There were statistically-significant increases in absolute liver weight at 4.0 ml/kg bw/d, and relative liver weight was increased at all dosages, with mean increases of 15.5% at the high dose, 7.8% at the middle dose, and 7.8% at the low dose.
Effect levels (P0)
- Dose descriptor:
- NOAEL
- Effect level:
- > 3 768 mg/kg bw/day (actual dose received)
- Based on:
- test mat.
- Sex:
- female
- Basis for effect level:
- other: Equivalent to 4.0 ml/kg bw/d
Results: F1 generation
General toxicity (F1)
- Clinical signs:
- not examined
- Mortality / viability:
- no mortality observed
- Body weight and weight changes:
- no effects observed
- Sexual maturation:
- not examined
- Organ weight findings including organ / body weight ratios:
- no effects observed
- Gross pathological findings:
- effects observed, treatment-related
- Description (incidence and severity):
- Increased incidence of visceral malformations and variations
- Histopathological findings:
- no effects observed
Details on results (F1)
There was no statistically significant increase in the incidence of total visceral malformations, but a statistically significant increase in the incidence of unilateral hydroureter, compared with the concurrent controls, was present at the high dose. There was no apparent predominance associated with the side affected. Three visceral variations were statistically significantly increased at high dose: fetal atelectasis or partial fetal atelectasis, bilateral dilated lateral cerebral ventricle, and bilateral dilated ureters. The incidences of dilated lateral ventricle and of bilateral dilated ureter were also significantly increased at the middle dose.

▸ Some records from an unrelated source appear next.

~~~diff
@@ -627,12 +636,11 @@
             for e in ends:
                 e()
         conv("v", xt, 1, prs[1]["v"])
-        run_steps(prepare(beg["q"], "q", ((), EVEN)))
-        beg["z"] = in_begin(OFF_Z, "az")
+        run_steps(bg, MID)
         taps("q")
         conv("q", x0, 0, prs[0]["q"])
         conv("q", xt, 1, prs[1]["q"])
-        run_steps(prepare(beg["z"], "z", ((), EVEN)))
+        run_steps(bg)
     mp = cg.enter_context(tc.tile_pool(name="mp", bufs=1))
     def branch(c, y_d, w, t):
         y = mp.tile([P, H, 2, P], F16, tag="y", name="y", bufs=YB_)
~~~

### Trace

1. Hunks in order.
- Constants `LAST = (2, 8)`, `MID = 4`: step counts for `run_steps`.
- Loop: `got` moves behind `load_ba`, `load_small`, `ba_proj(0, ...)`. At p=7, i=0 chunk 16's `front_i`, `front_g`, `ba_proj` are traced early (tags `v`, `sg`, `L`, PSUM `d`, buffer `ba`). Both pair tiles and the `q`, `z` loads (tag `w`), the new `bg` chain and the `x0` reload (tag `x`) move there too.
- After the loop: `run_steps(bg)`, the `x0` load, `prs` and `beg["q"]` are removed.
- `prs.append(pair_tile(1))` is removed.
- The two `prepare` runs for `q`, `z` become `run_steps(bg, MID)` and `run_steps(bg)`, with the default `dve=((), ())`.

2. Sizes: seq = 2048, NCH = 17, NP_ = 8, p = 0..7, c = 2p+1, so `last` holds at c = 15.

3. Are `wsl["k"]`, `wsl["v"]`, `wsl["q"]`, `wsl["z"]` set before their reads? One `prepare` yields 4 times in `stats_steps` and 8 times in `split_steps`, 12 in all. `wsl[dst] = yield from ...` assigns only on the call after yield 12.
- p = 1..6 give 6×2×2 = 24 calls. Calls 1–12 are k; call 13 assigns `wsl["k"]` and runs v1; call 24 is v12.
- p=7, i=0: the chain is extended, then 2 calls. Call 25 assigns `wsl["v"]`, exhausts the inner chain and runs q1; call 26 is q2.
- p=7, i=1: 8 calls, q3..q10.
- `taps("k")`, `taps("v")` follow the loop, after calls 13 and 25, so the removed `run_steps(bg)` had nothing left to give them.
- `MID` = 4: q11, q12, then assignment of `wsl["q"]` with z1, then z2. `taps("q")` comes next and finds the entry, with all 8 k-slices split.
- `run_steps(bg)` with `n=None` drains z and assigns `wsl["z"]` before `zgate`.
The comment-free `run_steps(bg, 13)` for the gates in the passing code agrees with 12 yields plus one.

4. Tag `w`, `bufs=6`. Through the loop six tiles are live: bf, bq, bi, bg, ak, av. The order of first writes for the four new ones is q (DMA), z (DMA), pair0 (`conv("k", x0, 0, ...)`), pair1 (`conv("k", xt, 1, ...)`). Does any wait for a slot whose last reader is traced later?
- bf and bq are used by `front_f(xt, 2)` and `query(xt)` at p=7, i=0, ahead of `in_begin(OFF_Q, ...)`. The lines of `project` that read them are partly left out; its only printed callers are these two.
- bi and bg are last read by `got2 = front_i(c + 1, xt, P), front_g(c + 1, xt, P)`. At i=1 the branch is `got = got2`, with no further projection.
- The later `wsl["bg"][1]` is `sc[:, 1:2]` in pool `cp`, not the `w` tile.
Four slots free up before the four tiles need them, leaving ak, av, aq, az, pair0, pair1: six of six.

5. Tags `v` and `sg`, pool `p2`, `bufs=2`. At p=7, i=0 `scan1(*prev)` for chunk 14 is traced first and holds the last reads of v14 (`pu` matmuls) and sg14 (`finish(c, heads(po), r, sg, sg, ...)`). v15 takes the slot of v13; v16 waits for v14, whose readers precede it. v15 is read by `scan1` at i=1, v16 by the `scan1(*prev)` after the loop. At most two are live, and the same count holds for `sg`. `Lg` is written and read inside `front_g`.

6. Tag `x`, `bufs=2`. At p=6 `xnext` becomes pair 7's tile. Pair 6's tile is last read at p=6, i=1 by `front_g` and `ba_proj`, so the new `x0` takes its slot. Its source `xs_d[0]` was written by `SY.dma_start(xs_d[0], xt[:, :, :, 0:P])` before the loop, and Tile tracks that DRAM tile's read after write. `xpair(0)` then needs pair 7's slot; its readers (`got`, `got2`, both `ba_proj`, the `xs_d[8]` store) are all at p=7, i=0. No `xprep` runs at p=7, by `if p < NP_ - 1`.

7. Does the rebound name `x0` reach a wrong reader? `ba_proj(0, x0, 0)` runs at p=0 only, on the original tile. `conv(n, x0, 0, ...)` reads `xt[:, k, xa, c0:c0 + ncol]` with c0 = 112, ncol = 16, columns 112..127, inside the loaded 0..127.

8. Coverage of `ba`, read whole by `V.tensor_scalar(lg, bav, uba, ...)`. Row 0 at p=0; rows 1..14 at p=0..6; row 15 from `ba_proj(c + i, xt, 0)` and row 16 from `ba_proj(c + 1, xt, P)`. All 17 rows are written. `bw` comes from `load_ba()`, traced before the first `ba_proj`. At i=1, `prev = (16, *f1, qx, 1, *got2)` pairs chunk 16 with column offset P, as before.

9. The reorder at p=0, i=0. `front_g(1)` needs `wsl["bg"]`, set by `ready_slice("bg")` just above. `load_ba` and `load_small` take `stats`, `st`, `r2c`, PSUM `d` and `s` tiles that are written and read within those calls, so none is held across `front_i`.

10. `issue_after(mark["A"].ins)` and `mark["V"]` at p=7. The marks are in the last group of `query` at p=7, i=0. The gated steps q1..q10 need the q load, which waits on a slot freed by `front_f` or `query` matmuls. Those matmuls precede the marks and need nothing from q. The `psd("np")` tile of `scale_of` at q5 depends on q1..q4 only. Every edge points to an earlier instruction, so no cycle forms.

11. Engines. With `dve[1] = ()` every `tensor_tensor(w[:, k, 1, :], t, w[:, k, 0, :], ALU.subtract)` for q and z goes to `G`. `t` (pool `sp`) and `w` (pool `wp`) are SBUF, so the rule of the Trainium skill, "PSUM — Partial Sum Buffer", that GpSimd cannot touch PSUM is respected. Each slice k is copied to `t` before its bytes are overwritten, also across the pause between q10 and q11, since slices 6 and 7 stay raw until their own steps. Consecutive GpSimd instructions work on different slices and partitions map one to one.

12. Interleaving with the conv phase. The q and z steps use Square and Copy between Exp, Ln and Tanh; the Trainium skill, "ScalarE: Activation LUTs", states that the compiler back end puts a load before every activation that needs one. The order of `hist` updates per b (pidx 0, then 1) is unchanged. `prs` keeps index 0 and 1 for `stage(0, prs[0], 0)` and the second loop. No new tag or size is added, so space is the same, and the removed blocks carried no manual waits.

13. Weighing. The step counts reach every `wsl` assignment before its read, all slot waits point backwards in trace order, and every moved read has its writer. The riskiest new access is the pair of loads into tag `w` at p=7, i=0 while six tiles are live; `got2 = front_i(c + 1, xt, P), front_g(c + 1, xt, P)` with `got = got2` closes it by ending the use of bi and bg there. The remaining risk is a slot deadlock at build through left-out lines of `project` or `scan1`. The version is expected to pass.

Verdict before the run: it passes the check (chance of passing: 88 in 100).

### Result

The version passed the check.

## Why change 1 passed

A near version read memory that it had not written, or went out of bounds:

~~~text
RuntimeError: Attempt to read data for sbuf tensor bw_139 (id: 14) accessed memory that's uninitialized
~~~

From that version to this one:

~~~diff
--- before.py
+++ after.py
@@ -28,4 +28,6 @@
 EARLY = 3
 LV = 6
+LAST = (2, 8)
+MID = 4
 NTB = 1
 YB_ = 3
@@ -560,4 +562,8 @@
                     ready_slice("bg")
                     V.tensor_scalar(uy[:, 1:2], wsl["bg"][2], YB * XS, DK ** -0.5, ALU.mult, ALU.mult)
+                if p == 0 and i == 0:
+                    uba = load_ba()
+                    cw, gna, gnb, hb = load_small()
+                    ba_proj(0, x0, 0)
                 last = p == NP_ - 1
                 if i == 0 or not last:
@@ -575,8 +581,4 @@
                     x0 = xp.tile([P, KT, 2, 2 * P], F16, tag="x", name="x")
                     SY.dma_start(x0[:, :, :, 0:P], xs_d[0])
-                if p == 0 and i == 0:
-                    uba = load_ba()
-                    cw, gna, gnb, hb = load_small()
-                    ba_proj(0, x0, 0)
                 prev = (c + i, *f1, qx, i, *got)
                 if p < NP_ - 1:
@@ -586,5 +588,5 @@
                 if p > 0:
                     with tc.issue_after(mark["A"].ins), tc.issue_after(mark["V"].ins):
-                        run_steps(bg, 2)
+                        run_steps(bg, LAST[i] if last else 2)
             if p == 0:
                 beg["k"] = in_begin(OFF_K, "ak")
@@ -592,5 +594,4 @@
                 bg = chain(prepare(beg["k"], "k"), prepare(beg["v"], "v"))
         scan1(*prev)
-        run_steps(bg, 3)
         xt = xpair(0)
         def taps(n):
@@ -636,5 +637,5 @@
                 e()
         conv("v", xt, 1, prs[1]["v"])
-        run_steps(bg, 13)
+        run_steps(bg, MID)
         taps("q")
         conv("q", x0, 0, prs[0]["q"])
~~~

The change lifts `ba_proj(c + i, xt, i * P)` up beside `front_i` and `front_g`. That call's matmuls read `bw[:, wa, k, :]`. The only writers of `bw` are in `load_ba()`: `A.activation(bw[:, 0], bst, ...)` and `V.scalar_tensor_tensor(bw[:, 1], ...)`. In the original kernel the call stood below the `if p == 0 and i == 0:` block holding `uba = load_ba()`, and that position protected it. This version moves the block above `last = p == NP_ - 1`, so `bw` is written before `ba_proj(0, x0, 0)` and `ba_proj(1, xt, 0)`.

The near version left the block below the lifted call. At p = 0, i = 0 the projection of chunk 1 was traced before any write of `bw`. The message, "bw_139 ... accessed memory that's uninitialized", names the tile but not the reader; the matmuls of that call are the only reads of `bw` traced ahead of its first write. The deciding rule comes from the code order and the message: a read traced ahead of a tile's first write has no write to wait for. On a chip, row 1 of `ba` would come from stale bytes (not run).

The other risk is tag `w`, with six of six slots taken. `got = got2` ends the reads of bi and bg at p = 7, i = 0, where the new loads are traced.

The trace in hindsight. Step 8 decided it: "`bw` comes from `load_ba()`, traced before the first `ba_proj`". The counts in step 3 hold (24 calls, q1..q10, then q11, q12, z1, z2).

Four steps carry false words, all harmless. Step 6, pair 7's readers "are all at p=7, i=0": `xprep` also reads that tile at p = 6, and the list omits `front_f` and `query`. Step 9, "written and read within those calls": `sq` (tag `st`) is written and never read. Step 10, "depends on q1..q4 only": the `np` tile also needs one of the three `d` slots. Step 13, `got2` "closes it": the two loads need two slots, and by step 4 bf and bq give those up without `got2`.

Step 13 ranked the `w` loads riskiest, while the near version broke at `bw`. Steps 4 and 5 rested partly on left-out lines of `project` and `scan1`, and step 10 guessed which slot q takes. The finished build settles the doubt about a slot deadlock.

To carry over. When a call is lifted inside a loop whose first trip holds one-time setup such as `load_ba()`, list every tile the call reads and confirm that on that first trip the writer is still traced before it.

Thirteen skeletal variations indicating reduced ossification were statistically increased for several skeletal districts at the high dose. A reduced number of caudal segments was observed at both the high and low doses.

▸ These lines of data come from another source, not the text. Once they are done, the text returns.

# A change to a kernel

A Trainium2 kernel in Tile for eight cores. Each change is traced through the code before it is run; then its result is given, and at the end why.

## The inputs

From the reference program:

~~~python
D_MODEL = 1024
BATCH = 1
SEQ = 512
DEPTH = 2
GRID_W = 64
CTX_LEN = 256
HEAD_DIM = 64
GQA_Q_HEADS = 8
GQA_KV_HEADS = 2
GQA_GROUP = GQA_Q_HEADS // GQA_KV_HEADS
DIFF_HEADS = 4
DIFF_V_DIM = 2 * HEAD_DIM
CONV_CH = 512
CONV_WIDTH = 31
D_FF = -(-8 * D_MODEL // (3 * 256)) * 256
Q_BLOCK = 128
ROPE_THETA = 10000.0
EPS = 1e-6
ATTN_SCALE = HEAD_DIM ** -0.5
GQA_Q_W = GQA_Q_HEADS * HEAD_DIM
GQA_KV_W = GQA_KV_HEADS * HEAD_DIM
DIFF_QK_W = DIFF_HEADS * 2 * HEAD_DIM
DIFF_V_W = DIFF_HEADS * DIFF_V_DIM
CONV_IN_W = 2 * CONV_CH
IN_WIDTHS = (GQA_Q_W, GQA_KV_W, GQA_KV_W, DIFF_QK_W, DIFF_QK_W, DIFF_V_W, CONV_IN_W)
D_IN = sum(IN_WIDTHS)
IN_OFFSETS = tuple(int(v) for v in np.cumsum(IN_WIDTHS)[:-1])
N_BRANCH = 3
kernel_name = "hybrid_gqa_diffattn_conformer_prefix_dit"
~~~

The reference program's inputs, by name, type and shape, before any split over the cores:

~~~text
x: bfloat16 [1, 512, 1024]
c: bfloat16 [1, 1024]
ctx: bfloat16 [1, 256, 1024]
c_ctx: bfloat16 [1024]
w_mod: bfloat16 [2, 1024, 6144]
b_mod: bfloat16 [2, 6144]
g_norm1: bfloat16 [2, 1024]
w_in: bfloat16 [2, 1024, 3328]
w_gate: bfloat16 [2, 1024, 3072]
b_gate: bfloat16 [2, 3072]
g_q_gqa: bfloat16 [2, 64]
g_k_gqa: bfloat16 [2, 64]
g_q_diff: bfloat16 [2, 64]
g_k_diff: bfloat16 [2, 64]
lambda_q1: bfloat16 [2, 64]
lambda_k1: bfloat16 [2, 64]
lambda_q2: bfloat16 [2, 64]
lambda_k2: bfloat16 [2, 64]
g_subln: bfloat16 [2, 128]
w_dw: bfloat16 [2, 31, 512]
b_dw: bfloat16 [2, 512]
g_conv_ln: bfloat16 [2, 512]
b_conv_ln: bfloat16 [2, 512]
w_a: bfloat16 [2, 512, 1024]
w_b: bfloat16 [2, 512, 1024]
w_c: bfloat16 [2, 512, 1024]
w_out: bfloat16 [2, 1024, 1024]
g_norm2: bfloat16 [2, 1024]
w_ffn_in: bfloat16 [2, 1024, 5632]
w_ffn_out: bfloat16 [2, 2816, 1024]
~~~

Overall reproductive toxicity
- Reproductive effects observed:
- not specified
Any other information on results incl. tables
There were no differences in the number of pregnancies resulting from mating as a result of treatment during gestation. There were no differences in reproductive factors or fetal body weights. This included the number of corpora lutea, % preimplantation loss, implantations, implantations per litter, viable implantations, resorptions, % live fetuses per litter, or sex ratio.
Applicant's summary and conclusion
- Conclusions:
- EHD, when applied dermally to the skin of rats, for a duration of 6 h/day during gestation, resulted in minor maternal toxicity but no effects on female reproductive performance or fertility. The NOEL is > 4.0 ml/kg bw/day or 3768 mg/kg bw/day.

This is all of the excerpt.